Ключом ко всей роли становится сцена, в которой Мотовилов опять-таки не произносит ни слова. Берег Днестра. У самого берега группа бойцов, смертельно уставших после тяжелого боя, раненых. Сидит под скалой командный состав полка, те, кто остался жив. Разговор рваный, бессвязный. Вдруг глаза всех обращаются к реке: плывут две лошади. Немцы открывают огонь. Вот ранена одна лошадь. Пулеметная очередь добивает ее. Скрывается голова под водой. Через несколько секунд исчезает и вторая. Зритель видит лица людей, наблюдающих за рекой. С первой же секунды обрывается разговор.
Все испытывают одно чувство, но проявляется оно по-разному. Мотовилов Збруева тоже смотрит на реку. Сначала это напряженное внимание — еще есть надежда. Но вот зритель уже не видит, что происходит на реке, но знает, потому что в глазах Збруева можно прочесть все. На смену надежде приходит страдание, без слез, без экзальтации, — словно по тебе палят, словно тебя убивают. А затем — холодная ненависть, мужская, солдатская беспощадность.
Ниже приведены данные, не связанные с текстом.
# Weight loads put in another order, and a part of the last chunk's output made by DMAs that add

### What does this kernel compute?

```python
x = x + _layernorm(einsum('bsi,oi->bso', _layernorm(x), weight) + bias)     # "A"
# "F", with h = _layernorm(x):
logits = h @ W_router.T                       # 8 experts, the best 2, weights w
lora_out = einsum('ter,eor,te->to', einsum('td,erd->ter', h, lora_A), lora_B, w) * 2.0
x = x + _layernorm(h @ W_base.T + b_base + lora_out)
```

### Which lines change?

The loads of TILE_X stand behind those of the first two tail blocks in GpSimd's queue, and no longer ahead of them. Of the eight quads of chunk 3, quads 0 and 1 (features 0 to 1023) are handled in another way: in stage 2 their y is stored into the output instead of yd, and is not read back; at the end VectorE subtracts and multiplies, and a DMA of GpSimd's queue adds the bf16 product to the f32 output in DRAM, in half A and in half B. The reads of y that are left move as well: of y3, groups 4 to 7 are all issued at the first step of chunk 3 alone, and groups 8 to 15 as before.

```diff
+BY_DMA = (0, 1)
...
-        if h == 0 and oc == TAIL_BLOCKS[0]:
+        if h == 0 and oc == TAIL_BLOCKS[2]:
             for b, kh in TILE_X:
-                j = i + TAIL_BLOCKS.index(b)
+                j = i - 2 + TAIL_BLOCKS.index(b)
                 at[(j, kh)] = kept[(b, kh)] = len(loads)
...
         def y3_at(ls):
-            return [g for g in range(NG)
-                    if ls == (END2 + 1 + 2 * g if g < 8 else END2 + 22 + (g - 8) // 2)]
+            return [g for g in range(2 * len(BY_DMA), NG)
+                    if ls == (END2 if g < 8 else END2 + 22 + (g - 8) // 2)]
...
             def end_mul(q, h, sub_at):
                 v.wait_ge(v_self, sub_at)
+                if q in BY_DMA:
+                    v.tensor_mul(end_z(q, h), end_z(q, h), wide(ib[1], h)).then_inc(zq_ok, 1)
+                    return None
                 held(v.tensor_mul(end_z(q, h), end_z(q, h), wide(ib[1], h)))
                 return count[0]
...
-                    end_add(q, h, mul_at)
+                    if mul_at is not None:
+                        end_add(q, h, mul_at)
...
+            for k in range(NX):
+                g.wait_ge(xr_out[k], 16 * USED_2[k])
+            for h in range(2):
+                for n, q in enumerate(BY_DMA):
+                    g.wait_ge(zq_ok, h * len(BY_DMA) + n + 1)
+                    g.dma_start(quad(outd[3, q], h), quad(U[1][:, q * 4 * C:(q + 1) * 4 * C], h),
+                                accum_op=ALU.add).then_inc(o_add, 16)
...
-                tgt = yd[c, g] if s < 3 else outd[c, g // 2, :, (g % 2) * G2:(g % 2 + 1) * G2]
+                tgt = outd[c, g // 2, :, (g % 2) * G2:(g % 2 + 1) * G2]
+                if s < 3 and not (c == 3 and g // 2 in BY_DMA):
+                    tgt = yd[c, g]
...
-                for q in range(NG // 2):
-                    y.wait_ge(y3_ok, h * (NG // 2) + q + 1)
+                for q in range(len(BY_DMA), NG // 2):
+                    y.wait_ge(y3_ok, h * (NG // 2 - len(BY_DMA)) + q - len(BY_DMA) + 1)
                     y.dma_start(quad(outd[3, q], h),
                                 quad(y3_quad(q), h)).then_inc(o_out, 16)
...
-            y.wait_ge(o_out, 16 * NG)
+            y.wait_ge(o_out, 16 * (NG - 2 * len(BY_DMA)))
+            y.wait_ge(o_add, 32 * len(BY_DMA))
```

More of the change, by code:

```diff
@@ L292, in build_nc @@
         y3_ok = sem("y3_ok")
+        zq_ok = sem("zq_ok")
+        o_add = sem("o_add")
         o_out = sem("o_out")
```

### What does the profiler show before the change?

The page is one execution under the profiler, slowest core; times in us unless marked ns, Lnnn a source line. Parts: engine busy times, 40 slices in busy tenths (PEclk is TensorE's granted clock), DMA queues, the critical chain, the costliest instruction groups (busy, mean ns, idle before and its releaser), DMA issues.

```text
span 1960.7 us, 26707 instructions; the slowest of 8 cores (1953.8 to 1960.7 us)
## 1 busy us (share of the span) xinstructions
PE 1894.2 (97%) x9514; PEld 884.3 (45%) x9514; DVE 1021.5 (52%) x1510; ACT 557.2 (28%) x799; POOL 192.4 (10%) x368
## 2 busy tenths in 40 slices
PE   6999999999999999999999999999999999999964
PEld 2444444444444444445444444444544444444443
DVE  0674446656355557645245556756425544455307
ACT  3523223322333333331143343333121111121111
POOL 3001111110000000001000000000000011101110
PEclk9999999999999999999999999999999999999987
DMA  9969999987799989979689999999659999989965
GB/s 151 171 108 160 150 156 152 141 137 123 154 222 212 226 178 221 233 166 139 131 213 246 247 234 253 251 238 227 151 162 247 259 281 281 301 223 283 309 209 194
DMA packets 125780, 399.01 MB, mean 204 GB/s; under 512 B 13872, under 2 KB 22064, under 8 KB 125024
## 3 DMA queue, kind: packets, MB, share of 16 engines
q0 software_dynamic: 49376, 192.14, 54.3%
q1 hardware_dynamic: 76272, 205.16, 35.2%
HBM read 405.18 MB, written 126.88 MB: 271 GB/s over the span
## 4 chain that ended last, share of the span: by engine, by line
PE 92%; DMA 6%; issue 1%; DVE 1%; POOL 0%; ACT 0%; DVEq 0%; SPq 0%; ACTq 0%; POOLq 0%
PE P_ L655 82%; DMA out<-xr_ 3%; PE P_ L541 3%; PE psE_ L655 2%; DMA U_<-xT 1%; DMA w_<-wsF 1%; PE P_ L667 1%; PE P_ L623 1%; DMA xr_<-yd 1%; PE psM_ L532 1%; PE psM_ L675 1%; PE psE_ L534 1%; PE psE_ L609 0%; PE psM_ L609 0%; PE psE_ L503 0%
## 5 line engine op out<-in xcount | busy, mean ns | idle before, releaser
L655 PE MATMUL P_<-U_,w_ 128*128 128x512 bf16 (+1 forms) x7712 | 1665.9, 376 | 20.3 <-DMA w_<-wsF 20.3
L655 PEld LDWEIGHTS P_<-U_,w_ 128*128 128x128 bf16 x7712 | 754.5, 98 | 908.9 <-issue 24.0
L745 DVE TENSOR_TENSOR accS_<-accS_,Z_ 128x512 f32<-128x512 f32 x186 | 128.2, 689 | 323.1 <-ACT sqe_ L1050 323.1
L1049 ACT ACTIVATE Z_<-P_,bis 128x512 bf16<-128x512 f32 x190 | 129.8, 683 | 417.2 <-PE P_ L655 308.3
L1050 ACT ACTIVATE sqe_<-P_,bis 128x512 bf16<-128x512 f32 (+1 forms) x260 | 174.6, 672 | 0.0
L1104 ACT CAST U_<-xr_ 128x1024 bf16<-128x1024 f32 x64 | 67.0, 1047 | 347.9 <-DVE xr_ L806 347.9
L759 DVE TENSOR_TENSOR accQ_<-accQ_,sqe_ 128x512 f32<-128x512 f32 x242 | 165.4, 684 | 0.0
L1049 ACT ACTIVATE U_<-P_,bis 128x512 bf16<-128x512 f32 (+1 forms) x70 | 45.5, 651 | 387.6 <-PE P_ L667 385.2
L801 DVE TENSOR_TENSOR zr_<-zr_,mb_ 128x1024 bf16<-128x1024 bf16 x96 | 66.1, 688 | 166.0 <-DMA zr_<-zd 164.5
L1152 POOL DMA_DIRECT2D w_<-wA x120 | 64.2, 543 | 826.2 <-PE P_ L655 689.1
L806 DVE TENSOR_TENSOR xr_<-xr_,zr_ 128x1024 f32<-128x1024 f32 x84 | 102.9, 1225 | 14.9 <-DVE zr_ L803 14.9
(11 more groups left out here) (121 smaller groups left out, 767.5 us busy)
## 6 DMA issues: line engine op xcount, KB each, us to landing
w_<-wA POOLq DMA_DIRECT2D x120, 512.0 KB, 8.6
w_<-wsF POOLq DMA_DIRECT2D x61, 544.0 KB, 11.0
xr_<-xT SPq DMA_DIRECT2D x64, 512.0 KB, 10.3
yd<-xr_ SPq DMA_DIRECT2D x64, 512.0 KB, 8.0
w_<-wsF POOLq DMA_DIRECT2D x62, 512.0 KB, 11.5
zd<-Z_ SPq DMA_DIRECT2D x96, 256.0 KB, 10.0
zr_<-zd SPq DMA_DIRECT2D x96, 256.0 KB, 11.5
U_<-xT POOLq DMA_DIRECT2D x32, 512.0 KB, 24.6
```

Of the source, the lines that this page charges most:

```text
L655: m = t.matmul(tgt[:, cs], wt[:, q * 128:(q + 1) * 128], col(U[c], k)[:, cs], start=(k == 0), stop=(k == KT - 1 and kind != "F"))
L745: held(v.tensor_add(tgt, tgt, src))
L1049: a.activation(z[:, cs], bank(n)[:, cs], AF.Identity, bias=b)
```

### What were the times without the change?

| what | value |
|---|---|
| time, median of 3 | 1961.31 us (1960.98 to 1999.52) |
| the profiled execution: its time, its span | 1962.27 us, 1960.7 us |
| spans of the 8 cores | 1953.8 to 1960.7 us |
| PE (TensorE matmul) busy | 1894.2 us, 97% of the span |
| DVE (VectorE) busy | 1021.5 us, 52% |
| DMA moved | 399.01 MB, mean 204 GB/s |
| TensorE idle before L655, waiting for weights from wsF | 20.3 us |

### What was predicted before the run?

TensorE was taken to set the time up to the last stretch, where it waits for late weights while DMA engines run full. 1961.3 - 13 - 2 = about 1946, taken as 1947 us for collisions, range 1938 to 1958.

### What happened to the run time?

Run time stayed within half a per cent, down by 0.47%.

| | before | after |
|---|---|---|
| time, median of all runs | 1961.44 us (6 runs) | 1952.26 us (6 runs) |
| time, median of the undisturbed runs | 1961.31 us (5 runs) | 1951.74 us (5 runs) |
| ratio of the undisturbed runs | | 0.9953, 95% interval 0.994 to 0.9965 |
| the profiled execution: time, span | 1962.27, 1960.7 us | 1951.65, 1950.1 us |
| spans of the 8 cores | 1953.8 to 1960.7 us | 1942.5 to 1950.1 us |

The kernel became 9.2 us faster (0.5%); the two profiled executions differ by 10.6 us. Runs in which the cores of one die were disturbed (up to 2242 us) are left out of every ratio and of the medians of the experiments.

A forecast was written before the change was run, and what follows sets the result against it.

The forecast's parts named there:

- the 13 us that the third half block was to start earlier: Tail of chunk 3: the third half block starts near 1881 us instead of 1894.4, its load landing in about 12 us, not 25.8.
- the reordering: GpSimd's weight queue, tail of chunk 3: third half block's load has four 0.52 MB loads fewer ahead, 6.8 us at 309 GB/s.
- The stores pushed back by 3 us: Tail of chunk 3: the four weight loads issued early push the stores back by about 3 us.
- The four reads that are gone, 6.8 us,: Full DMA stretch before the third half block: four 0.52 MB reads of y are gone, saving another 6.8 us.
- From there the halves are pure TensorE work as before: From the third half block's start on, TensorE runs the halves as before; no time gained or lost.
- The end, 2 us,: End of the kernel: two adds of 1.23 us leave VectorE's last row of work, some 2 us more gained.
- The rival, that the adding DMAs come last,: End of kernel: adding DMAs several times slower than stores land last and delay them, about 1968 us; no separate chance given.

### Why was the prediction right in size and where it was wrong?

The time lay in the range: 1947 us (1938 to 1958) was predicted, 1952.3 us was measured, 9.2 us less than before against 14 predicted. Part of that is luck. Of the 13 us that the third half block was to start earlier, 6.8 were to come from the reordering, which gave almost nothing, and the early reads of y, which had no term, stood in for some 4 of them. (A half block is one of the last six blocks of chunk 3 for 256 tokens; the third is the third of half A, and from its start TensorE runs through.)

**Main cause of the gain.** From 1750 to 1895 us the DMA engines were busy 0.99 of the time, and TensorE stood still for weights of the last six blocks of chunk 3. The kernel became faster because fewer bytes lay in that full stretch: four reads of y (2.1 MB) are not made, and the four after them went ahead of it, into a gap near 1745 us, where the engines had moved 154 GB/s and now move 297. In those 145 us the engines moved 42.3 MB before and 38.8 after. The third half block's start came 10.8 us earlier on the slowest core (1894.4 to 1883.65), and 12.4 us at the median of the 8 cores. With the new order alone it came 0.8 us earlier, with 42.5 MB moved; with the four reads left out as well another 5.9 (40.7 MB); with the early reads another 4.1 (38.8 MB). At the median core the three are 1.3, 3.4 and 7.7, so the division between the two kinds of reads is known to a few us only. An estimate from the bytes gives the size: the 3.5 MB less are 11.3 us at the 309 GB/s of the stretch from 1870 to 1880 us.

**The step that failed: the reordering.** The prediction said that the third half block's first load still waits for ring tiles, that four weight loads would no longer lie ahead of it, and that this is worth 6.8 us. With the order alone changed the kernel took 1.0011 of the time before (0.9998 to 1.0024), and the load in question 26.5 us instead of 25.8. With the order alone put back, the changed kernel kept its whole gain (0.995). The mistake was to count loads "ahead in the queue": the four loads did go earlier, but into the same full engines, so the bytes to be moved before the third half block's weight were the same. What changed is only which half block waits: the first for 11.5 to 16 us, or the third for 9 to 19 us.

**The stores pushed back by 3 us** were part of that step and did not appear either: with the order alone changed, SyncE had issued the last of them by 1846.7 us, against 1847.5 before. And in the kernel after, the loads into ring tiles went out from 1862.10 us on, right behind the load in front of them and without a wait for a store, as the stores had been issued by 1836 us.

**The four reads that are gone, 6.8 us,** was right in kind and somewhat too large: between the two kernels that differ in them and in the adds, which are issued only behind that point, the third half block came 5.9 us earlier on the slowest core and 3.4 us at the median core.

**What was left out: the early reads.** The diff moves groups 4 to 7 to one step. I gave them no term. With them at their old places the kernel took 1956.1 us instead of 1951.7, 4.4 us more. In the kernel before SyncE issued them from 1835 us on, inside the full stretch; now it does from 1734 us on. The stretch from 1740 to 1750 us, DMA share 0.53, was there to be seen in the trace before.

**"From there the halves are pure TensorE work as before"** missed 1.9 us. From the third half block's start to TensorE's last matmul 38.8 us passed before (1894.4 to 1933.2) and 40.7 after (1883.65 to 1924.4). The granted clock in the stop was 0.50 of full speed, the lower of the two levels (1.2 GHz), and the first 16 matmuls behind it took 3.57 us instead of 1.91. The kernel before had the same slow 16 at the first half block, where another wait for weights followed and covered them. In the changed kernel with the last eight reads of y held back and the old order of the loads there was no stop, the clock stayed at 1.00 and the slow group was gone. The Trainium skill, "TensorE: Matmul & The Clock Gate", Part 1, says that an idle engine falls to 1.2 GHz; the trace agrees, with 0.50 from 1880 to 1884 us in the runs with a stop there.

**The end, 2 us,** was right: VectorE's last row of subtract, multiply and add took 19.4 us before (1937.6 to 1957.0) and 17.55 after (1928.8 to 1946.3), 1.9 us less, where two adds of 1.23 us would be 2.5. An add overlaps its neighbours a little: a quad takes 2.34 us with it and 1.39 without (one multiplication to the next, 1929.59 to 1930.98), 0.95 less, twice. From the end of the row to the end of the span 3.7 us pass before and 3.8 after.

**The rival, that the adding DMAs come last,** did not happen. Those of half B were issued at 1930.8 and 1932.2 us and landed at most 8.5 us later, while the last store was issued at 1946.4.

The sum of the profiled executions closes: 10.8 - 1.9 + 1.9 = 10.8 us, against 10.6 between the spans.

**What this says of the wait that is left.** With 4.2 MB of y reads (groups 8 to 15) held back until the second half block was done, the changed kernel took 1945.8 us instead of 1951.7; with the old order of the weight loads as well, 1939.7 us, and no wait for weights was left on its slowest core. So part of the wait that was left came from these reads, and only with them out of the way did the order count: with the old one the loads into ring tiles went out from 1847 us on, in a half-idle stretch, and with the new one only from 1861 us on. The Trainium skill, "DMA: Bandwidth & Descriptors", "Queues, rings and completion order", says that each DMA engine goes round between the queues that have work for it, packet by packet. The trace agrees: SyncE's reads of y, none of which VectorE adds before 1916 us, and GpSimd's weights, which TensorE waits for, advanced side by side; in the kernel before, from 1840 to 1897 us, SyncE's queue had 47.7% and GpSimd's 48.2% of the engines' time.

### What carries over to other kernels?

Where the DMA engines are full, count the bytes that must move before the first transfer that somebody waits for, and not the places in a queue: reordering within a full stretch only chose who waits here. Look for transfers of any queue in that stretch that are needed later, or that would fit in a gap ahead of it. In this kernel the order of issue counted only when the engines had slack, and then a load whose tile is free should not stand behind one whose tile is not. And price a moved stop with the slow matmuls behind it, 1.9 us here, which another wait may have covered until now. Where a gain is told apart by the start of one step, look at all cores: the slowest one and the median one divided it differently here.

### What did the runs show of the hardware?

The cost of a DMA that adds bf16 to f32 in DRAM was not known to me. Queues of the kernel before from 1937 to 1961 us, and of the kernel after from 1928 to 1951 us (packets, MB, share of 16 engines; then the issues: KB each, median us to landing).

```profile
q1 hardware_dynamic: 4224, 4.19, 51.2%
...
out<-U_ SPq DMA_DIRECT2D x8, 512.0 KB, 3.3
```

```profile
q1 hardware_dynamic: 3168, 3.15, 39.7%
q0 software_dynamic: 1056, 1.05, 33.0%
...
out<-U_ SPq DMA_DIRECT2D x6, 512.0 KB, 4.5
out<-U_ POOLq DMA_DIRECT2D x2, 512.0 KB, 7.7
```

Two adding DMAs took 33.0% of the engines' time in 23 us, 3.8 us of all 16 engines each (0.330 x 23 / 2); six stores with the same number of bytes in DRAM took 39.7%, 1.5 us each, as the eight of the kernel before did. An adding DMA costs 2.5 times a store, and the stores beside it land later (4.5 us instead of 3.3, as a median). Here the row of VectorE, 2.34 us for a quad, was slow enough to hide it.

Фильм открывал закадровый голос Збруева. Мы еще не знали его героя, но знакомство уже состоялось. Актер нашел нужную интонацию рассказа. Тихо и как будто невыразительно рассказывает Мотовилов Збруева о себе, о других — рядовых войны. В голосе нет ни мальчишеской ломкости, ни аффектированности, ни взволнованности, только суровое спокойствие, которое дается опытом и пониманием сути происходящего. И в двойной хроникальности — изображения и комментария — был определенный смысл: здесь проявили себя в полной мере мужество и стоицизм, которые дает зрелость.
Актер взрослел. Приходил опыт. А его все еще помнили мальчиком в джинсах. «Причем, несмотря на джинсы, положительным мальчиком, — говорит Збруев. — А я их уже ненавижу. Нельзя безнаказанно продлевать детство, нельзя застревать на одной точке. Хочу идти дальше, во взрослость» (Шилова, 1971).
(Шилова И. Александр Збруев // Актеры советского кино. Вып. 7. М.: Искусство, 1971: 69-81).